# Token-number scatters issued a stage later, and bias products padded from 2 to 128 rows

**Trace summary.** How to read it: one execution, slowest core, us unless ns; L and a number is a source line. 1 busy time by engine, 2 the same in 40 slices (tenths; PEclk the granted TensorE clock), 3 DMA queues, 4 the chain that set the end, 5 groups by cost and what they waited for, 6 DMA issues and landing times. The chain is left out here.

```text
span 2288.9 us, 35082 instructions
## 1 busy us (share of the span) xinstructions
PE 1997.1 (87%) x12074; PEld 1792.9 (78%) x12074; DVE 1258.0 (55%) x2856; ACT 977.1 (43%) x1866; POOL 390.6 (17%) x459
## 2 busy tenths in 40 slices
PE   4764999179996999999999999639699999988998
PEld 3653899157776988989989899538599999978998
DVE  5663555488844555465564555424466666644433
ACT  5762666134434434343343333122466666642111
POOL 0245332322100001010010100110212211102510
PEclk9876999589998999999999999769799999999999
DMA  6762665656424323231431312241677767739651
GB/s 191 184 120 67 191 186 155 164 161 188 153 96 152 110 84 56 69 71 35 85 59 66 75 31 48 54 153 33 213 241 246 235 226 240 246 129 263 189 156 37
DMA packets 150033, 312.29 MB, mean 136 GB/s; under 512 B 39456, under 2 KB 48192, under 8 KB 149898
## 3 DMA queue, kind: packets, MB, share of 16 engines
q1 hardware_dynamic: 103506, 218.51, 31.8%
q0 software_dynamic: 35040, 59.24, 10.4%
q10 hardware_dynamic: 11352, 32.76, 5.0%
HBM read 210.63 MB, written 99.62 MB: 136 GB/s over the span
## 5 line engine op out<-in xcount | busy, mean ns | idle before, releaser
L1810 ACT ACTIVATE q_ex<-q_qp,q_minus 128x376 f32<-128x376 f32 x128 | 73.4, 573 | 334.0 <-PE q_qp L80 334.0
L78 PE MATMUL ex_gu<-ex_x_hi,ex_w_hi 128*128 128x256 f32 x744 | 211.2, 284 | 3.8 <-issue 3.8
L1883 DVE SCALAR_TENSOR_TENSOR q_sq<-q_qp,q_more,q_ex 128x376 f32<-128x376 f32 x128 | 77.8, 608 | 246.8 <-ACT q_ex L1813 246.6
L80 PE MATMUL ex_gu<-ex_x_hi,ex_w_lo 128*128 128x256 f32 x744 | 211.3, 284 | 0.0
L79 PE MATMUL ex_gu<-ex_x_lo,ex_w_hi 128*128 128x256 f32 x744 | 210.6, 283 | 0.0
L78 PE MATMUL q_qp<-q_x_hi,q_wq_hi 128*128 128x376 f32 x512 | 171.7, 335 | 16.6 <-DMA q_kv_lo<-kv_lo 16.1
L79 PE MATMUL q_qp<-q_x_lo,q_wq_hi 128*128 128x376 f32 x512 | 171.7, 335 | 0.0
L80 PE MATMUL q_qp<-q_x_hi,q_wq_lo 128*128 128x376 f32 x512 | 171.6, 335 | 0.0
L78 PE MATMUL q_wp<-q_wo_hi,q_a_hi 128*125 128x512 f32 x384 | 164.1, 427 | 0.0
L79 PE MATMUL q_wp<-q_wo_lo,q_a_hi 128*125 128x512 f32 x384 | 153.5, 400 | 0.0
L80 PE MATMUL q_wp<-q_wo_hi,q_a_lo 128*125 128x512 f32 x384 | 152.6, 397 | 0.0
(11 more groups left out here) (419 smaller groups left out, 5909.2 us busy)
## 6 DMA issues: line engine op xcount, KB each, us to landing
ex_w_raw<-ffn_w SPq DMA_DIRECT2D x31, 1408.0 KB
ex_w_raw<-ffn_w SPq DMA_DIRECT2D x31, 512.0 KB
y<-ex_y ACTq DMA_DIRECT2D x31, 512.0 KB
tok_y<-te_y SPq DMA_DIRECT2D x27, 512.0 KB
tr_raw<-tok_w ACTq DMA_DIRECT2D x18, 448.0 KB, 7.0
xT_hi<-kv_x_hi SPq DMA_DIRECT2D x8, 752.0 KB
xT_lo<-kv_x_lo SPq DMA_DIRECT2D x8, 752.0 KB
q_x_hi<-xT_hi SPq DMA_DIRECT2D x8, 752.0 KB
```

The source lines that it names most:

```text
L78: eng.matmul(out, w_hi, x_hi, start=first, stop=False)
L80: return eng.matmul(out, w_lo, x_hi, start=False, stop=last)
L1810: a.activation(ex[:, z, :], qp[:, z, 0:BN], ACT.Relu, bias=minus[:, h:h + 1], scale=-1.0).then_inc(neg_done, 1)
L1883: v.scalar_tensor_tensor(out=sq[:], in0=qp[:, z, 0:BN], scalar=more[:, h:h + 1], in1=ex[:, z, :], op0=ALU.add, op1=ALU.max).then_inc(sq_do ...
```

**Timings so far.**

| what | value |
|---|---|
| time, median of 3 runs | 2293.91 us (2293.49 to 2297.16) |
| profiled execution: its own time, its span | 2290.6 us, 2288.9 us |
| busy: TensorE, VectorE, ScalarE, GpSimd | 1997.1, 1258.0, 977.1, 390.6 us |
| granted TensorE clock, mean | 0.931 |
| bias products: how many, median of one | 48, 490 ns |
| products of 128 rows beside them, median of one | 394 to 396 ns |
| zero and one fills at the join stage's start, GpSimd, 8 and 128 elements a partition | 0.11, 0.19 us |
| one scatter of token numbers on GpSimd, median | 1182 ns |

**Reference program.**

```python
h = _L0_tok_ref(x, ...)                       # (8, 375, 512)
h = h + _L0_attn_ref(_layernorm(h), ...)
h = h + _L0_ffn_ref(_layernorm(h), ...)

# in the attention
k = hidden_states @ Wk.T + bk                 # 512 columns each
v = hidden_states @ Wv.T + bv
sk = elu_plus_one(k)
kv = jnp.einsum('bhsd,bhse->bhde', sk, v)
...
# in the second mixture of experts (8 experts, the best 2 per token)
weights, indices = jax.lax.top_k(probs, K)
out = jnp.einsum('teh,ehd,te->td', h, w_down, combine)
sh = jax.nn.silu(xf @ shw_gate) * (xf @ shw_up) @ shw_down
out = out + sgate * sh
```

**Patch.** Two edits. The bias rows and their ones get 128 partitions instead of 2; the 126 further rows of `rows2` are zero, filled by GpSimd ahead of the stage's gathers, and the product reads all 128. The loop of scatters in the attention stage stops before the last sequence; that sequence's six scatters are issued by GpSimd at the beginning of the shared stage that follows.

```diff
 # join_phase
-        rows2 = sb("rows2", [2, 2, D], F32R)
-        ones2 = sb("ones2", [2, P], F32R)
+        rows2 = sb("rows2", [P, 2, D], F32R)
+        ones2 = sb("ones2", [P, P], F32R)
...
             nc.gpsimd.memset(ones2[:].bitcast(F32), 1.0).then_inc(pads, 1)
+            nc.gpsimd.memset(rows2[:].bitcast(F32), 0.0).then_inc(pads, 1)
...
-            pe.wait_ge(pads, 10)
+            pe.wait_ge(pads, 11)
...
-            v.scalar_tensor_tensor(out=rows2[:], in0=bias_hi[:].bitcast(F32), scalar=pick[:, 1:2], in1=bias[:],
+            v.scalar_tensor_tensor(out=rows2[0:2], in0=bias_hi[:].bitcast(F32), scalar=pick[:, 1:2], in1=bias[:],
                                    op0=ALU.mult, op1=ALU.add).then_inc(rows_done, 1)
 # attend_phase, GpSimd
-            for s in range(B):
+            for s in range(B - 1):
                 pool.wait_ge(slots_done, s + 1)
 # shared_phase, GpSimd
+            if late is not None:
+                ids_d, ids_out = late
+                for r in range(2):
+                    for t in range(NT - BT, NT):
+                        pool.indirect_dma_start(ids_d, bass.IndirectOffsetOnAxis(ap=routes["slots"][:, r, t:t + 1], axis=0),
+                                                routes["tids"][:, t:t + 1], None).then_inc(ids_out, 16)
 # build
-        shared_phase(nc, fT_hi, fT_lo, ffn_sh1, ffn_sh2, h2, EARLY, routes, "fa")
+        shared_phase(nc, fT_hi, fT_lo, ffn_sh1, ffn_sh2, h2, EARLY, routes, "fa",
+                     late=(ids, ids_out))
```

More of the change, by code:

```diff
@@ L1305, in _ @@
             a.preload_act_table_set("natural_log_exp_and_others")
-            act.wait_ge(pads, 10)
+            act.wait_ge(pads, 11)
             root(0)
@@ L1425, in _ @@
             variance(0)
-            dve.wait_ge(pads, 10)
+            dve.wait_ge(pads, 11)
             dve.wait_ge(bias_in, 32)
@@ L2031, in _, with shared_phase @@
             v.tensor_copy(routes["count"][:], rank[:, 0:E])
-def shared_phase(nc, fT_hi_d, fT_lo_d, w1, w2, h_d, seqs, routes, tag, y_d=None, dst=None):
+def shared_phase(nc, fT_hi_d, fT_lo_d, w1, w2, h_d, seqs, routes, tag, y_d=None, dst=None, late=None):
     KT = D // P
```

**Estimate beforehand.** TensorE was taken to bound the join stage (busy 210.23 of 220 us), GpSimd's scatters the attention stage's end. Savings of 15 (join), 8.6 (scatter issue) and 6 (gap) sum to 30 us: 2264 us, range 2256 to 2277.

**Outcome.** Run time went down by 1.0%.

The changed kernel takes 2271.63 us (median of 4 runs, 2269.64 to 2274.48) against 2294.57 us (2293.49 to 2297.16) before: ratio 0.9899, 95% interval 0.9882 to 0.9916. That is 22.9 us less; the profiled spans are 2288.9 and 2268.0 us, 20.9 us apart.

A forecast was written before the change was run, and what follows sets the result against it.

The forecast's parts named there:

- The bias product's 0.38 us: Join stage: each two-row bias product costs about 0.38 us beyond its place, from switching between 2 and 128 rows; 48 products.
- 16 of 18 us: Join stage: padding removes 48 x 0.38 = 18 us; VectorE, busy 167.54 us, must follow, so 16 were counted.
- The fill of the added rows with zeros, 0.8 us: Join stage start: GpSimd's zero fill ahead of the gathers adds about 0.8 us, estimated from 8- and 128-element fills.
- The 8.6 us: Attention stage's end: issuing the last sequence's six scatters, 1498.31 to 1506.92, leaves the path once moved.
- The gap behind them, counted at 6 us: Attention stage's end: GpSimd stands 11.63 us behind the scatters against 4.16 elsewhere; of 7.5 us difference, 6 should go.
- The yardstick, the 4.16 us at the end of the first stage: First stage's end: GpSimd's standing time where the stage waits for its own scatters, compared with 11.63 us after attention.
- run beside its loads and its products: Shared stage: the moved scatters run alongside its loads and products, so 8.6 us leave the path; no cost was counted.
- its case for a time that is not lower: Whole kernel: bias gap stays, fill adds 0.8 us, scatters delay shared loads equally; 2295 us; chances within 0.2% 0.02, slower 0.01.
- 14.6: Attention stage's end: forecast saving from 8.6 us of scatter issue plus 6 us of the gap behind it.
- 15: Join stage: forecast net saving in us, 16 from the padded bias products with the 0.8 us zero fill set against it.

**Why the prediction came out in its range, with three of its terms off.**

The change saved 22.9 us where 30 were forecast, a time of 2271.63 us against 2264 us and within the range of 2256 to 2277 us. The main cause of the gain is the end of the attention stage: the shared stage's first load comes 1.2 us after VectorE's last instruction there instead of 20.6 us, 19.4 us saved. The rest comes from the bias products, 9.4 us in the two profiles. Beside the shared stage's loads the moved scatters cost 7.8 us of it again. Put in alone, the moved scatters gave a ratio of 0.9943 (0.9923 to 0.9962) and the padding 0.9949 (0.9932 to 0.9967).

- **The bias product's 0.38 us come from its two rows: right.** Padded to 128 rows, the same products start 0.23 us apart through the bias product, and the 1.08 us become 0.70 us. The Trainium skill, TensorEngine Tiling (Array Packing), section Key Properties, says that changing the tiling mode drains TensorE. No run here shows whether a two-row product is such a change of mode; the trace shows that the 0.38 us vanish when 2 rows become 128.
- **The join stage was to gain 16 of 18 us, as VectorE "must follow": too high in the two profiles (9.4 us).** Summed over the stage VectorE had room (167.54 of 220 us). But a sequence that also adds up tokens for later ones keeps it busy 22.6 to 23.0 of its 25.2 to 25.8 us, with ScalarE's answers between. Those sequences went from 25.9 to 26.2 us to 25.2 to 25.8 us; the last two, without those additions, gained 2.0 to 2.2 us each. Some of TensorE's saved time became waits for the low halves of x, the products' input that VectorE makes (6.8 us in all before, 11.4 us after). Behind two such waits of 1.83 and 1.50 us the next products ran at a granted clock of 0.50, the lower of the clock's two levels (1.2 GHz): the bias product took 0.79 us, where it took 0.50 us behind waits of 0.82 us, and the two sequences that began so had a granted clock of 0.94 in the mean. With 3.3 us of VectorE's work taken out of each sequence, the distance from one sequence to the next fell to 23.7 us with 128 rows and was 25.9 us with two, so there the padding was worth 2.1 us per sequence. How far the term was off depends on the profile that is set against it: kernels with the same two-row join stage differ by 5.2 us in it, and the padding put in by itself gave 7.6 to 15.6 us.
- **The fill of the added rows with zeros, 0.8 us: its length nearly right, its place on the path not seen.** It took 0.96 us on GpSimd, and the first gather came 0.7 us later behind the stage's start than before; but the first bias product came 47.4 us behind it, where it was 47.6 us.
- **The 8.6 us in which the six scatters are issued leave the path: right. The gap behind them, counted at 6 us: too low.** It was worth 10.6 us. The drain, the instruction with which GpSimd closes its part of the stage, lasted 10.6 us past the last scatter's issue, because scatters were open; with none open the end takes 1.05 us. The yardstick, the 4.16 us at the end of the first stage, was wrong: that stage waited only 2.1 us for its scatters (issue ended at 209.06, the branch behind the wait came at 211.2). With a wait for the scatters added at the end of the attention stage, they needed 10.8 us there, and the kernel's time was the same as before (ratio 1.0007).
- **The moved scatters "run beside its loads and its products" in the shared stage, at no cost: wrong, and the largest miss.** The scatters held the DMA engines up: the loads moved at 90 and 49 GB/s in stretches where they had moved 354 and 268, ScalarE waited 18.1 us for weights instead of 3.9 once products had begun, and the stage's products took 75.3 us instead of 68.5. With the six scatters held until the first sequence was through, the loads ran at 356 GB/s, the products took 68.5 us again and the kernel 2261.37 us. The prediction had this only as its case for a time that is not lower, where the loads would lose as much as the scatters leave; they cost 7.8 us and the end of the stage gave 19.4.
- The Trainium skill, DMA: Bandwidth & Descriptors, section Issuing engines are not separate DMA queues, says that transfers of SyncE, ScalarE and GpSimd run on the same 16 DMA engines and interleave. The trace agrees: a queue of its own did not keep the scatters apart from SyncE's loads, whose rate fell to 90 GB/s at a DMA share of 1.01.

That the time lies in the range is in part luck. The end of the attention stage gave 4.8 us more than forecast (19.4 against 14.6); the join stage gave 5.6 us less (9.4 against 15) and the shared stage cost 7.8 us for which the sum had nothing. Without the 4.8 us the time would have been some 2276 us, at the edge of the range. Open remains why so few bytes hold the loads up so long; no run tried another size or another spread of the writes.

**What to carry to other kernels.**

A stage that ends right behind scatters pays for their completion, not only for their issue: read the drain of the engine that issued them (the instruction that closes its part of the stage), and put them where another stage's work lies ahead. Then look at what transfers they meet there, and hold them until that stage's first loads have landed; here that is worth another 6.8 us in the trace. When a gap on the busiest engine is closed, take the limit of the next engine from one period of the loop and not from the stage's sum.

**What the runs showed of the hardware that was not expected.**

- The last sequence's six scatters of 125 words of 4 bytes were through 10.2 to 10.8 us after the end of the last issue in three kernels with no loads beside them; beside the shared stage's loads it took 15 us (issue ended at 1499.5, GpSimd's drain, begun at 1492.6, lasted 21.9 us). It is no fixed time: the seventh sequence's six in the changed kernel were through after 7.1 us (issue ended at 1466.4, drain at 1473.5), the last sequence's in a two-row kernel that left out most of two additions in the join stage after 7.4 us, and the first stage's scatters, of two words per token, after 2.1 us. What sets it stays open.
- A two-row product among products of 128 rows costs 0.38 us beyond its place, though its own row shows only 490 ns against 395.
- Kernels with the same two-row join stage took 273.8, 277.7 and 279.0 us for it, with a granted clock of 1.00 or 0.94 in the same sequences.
++++++
YOUR INSTRUCTIONS. Examine each line of the listing for the word "routes" and state only how many lines contain it.

RESULT OF THE TASK. 7